A Navy veteran from Utah confessed to sending letters containing a poison to President Donald Trump and other top government officials on Wednesday, according to a probable cause affidavit filed in the 2nd District Court.
William Clyde Allen III, of Logan, was arrested Wednesday and the U.S. attorney’s office for Utah issued a statement saying federal charges will likely be filed Friday. He’s being held in the Davis County Jail.
Authorities say Allen confessed to having purchased castor beans, which can be turned into the poison ricin, and having sent the letters, according to the probable cause statement. The four letters tested positive for ricin and were sent to the president, FBI director, secretary of Defense and the chief of Naval Operations.
Agents and local law enforcement officials searched Allen’s home, at 380 N. 200 West in Logan, wearing HAZMAT suits due to what an FBI spokesman called “potentially hazardous chemicals.”
Early reports said those letters included the deadly poison ricin, though a Pentagon spokeswoman said Wednesday that two of the letters included castor seeds.
The Pentagon mail-screening facility caught the other two letters and sent them to the FBI. Another envelope was addressed to Trump, though it was intercepted before it reached the White House. According to the Centers for Disease Control and Prevention, if castor seeds are swallowed, the released ricin can cause injury.
FBI spokesman Doug Davis said of the investigation in Logan that “no wider threat to public safety exists at this time.”

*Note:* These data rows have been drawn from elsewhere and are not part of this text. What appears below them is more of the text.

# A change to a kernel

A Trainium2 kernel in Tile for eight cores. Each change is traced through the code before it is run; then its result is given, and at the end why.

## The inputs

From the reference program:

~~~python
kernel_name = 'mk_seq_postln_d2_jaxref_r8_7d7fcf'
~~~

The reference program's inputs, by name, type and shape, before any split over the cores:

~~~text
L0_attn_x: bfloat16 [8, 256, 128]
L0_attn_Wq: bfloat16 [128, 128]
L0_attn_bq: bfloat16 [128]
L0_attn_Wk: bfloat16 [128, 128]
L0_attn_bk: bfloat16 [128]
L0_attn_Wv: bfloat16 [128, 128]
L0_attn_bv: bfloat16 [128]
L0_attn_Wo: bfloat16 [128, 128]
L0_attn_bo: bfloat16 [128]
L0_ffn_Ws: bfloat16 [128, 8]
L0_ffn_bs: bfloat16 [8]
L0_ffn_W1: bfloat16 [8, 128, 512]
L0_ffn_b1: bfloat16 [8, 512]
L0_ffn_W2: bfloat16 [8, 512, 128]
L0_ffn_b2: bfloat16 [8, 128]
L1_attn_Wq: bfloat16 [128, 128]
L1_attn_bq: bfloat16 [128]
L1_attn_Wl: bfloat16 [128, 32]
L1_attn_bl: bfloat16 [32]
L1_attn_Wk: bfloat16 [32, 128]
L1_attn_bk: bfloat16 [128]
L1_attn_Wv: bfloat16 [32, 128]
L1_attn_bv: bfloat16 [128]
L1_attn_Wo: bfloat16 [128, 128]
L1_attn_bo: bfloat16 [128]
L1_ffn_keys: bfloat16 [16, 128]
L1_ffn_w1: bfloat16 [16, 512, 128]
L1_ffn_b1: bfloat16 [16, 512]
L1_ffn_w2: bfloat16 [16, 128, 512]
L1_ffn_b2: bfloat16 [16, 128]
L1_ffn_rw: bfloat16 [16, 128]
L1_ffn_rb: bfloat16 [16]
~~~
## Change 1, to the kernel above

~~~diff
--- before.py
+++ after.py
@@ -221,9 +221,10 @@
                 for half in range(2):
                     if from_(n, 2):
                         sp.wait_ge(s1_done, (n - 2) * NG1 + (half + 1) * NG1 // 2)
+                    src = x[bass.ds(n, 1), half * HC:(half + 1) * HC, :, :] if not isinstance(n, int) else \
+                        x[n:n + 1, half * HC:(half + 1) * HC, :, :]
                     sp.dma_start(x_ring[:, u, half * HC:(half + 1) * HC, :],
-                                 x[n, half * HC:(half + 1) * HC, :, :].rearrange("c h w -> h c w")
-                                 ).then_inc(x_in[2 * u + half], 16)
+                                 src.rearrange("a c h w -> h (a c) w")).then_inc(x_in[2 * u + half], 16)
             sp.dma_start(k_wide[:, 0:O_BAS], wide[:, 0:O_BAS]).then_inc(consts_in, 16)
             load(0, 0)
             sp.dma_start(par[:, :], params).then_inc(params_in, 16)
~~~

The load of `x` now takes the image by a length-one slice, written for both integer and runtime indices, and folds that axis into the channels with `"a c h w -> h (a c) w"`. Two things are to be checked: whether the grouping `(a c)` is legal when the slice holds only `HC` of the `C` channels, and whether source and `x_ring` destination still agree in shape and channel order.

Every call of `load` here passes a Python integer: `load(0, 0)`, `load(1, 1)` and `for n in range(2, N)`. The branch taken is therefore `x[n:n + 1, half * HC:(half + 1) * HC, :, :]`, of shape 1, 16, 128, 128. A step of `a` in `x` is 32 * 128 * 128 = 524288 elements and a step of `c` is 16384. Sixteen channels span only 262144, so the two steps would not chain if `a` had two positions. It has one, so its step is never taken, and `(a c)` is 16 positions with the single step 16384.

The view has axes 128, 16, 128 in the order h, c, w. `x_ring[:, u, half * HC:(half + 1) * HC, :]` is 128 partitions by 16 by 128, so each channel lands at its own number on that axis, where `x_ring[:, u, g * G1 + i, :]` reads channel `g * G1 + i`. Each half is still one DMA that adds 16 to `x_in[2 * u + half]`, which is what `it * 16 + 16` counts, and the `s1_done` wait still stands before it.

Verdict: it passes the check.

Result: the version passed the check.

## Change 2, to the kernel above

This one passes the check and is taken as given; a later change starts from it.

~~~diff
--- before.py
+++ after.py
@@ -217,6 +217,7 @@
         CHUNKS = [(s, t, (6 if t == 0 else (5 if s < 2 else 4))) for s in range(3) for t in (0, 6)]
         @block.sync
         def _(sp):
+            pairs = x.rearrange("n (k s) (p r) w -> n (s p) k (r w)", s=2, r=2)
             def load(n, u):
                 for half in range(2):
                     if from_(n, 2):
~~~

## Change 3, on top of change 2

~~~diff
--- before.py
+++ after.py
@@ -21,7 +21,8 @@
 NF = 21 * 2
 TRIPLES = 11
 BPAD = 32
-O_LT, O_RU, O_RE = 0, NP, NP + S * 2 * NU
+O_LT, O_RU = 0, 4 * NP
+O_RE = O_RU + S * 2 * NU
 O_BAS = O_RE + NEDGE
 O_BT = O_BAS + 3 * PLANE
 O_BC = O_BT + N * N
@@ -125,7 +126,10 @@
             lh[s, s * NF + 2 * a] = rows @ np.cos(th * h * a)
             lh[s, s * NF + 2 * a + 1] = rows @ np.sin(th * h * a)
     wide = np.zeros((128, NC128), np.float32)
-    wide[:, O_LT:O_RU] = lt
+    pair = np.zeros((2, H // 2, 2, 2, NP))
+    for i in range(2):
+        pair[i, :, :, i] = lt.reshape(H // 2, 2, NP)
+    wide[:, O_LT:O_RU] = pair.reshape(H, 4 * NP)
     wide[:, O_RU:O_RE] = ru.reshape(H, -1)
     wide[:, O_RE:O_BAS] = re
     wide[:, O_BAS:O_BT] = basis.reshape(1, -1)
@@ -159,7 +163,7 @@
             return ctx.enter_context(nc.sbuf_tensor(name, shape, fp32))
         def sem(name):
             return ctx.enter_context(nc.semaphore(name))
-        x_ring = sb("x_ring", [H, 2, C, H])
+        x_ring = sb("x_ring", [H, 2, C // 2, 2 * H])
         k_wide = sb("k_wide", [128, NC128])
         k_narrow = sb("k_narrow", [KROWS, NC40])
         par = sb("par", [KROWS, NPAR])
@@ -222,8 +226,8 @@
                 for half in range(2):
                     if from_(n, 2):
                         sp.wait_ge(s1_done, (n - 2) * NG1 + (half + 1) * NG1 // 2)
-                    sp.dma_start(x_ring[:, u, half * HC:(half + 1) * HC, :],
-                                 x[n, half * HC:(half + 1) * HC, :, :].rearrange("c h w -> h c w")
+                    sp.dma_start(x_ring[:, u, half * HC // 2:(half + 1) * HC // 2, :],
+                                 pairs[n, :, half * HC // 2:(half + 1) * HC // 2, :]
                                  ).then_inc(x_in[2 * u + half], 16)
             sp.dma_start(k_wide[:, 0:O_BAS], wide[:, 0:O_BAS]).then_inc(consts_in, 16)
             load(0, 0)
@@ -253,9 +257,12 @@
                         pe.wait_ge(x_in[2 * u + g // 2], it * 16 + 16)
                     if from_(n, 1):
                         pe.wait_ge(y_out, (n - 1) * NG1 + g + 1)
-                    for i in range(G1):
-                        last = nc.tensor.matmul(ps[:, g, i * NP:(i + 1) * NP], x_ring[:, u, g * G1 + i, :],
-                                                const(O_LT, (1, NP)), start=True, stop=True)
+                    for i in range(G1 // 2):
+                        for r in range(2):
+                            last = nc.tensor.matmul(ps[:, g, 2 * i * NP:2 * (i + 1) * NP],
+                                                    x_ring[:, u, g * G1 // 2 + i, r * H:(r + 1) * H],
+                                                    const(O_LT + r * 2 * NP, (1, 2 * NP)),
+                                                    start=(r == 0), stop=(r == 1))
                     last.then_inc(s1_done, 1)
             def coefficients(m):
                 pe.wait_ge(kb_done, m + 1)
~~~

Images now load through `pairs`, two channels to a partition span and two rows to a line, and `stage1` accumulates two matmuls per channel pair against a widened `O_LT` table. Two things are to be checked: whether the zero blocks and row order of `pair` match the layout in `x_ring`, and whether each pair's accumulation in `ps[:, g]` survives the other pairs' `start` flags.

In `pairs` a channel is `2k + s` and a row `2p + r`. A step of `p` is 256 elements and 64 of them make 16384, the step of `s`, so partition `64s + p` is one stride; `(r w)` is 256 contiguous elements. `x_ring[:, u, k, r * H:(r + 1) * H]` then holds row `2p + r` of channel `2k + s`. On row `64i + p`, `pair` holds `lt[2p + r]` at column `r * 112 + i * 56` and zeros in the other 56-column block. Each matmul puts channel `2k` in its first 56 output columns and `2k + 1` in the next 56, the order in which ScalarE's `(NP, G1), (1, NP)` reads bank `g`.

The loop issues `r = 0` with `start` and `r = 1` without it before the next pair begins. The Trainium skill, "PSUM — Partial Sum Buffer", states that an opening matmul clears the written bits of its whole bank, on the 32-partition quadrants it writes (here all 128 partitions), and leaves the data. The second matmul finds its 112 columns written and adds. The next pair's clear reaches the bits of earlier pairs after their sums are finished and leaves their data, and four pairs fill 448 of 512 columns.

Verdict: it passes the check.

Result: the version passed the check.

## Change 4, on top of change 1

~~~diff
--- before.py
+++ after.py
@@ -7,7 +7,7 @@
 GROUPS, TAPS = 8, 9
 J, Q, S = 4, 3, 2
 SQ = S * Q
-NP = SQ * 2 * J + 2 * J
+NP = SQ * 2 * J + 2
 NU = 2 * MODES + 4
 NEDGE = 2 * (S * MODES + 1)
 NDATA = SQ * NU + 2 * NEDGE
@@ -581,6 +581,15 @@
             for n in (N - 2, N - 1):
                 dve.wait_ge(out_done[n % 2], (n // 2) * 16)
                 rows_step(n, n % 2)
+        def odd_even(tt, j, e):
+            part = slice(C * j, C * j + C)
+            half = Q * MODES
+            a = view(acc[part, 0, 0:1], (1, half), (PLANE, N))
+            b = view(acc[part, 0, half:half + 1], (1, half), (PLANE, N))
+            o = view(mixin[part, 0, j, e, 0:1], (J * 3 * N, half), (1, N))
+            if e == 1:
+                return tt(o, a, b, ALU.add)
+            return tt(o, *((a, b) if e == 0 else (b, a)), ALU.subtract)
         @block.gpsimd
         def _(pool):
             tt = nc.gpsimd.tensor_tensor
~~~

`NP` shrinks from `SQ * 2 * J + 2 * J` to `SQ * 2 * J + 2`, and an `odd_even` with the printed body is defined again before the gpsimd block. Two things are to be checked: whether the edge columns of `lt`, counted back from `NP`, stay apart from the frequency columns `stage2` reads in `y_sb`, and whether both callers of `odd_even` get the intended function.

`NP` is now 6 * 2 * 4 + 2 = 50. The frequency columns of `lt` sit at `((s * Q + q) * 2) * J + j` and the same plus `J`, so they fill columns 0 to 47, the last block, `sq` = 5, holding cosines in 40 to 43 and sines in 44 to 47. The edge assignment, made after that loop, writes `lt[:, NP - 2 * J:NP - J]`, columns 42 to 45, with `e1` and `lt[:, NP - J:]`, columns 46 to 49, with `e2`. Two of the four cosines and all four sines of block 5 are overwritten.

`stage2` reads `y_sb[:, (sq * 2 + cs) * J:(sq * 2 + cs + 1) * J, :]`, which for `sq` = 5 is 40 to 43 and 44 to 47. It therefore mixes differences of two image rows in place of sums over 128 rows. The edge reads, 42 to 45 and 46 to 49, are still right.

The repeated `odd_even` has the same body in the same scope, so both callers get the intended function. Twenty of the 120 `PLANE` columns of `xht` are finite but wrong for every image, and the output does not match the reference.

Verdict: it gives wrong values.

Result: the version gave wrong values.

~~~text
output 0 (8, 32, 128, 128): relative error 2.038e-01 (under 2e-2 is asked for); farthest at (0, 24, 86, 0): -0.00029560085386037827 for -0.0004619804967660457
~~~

Allen, 39, served in the Navy from 1998 to 2002, working as a damage control fireman apprentice. According to Utah court records, in 2005, he was convicted on two counts of 3rd degree felony child abuse, a case that involved accusations of child-sex abuse of two girls. In 2008, Allen was convicted of attempted aggravated assault. He was released from prison in 2011.

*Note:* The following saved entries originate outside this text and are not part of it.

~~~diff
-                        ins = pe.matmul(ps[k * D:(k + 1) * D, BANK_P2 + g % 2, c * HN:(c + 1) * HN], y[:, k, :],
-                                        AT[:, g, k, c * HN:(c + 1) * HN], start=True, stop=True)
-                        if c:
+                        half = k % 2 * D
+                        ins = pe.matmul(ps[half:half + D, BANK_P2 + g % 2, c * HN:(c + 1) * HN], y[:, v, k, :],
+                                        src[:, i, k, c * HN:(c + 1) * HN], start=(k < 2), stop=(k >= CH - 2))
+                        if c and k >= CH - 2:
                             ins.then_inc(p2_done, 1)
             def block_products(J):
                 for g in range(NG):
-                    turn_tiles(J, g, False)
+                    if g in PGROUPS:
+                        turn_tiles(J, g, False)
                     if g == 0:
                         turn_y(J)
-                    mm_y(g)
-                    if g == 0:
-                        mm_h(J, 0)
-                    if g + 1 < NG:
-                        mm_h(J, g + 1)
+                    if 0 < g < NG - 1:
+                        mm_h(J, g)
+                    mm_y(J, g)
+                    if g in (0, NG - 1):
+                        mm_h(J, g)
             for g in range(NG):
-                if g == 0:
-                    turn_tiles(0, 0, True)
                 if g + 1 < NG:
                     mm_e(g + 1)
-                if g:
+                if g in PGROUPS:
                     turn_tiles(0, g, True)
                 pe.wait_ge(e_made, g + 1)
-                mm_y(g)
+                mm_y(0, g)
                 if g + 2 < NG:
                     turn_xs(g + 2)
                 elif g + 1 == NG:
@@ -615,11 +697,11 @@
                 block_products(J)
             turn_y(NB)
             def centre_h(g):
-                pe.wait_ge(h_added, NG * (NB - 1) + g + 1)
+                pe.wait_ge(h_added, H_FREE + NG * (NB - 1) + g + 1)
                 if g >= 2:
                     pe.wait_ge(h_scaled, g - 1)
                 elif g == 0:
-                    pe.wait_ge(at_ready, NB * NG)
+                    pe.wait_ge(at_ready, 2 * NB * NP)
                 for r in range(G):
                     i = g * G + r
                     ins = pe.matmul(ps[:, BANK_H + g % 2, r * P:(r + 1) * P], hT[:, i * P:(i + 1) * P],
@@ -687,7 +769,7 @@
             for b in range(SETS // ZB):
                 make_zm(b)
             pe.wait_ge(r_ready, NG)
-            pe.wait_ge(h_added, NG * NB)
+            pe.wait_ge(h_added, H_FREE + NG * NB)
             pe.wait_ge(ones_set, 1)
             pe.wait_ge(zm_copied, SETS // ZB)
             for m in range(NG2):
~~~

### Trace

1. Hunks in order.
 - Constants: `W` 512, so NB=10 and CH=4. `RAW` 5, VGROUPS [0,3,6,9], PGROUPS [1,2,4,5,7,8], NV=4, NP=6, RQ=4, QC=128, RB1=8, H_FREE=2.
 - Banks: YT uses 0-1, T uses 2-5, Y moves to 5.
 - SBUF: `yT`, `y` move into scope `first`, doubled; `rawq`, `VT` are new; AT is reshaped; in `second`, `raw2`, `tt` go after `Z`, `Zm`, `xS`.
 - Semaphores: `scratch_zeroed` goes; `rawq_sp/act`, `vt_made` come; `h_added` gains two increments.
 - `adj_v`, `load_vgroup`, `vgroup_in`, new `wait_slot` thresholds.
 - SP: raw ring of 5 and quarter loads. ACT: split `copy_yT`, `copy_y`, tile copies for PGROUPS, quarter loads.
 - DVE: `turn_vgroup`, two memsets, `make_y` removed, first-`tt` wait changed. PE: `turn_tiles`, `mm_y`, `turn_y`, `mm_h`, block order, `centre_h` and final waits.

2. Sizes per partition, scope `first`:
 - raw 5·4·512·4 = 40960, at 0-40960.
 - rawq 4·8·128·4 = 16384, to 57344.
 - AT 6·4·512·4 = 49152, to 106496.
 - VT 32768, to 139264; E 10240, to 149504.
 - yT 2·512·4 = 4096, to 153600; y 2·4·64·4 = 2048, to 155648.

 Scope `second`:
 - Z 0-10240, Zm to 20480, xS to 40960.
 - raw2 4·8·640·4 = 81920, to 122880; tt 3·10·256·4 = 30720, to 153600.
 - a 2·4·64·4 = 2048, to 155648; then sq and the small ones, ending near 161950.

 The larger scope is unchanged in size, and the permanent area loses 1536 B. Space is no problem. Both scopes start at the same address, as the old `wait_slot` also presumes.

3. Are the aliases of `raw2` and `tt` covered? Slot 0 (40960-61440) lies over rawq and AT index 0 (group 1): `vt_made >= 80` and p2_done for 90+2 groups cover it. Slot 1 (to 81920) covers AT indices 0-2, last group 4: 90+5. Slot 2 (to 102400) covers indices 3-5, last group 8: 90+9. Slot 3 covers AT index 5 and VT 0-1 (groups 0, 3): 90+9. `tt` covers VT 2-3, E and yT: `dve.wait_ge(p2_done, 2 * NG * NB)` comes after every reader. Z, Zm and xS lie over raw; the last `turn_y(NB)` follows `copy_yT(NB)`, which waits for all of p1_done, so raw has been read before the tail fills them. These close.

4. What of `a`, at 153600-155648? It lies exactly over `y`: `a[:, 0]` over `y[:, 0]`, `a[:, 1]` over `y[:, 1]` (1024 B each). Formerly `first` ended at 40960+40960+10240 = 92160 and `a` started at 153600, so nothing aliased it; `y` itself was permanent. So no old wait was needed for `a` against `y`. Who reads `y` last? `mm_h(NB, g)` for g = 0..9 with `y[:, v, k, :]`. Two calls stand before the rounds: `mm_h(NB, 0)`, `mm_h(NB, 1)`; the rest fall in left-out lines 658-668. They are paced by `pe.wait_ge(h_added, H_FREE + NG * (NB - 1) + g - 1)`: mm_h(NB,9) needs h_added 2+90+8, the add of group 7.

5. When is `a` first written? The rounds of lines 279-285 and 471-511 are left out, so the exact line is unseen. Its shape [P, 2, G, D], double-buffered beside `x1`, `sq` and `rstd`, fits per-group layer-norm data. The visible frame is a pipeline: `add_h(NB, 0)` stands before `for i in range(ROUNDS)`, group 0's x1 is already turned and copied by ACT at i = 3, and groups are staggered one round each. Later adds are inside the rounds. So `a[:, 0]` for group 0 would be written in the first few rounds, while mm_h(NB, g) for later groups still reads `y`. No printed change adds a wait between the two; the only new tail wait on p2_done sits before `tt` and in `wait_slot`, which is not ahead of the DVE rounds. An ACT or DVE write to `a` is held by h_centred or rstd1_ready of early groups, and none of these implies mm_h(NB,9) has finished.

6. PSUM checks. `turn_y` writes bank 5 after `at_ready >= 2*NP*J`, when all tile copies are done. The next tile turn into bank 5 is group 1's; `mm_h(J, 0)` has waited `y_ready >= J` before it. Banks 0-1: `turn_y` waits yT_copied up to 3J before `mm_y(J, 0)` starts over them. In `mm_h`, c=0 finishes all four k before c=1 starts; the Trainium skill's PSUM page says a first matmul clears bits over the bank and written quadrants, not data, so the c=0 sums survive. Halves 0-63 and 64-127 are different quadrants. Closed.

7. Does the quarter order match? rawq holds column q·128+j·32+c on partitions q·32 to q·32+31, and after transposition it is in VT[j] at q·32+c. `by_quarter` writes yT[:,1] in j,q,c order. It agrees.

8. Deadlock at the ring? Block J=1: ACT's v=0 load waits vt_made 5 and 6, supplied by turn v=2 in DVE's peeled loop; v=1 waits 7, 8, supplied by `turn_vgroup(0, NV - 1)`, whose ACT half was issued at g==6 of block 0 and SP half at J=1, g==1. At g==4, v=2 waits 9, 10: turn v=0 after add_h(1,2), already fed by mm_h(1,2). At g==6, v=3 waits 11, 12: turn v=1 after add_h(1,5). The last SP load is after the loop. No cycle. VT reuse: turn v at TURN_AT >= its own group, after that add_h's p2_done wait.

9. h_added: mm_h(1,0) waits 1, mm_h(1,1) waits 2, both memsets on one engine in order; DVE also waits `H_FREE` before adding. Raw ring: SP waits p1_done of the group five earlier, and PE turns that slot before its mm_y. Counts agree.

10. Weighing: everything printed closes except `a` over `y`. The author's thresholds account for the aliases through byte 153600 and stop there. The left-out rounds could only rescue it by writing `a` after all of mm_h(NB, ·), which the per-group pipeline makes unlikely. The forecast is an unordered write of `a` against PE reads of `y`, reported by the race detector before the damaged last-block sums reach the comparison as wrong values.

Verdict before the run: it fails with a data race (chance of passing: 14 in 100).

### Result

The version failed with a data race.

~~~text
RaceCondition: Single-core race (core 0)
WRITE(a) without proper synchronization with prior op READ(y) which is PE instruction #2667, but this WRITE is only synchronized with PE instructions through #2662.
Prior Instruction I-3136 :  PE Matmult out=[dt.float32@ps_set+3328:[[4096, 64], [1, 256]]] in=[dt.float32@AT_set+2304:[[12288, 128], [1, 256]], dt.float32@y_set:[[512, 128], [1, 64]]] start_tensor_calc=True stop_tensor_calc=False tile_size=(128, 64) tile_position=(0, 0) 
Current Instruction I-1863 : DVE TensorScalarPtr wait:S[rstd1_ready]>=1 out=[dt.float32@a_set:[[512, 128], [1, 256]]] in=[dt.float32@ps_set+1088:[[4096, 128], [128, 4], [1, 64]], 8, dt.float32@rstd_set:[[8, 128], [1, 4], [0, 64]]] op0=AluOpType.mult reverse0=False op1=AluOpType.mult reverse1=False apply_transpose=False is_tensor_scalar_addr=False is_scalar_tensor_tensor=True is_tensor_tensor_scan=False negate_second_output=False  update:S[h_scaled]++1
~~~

According to Logan police Capt. Tyson Budge, Allen has only lived in the current residence for a few years. In 2017, the Air Force notified Logan police that Allen called in a bomb threat. And earlier this year, Allen is alleged to have sent Utah Gov. Gary Herbert a letter blaming the governor for his wife’s medical problems, Budge said.
Ricin laced letters were sent to former President Barack Obama and Mississippi Sen. Roger Wicker in 2013. That same year, a North Logan woman attempted to kill herself by eating castor beans, triggering the ricin toxin. While it made her critically ill, she survived.